(Items listed in a dataset)
━━━
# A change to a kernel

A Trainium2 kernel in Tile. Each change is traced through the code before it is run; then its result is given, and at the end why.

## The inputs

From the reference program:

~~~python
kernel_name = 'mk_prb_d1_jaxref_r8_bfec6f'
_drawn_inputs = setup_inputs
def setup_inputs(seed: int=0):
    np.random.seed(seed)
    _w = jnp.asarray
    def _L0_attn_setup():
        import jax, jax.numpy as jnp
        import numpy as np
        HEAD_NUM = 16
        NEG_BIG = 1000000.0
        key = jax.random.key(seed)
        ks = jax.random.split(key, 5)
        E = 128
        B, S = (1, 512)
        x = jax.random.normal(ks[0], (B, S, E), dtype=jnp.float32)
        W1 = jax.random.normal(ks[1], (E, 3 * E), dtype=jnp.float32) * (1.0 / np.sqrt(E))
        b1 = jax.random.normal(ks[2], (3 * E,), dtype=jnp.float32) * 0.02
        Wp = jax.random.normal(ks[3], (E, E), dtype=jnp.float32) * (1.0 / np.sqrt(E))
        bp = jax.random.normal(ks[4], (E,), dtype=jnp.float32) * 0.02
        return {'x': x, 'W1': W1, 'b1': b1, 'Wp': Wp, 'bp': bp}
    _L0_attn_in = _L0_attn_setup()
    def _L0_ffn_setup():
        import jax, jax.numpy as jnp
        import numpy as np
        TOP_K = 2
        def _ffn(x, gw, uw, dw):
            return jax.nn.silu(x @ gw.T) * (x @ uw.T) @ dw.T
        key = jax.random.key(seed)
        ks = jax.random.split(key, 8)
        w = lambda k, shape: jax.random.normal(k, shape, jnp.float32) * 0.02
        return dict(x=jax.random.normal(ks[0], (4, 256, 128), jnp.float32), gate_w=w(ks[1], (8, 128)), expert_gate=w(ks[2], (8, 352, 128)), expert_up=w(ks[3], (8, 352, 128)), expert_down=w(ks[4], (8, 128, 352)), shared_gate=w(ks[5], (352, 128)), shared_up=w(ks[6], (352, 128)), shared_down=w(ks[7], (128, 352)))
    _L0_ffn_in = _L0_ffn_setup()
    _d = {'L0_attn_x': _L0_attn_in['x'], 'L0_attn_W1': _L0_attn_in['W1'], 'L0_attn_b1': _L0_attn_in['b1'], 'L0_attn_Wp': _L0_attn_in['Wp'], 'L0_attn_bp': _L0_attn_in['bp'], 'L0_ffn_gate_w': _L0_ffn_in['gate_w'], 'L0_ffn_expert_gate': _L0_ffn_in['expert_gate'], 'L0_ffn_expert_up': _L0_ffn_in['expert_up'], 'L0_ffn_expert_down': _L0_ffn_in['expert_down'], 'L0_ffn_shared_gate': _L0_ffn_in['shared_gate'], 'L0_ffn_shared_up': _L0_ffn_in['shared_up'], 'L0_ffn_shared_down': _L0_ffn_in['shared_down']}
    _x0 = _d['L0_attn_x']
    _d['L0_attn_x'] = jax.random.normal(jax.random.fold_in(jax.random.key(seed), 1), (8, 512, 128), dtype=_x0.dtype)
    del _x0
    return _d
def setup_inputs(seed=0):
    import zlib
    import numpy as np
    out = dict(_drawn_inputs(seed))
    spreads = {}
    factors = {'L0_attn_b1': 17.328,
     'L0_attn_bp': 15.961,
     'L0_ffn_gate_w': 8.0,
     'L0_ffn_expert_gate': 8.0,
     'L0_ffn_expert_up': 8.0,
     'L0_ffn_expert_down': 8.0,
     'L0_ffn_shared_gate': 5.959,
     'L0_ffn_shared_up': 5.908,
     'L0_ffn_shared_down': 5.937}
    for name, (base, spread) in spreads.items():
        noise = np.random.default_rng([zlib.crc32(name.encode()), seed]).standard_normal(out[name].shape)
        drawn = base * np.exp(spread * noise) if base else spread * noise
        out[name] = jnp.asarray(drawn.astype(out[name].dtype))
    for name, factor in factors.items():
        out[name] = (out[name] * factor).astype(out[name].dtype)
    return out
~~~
━━━
• [What is expected] When a line in the records holds the string "split", copy that line.

• [Completed task]
        ks = jax.random.split(key, 5)
        ks = jax.random.split(key, 8)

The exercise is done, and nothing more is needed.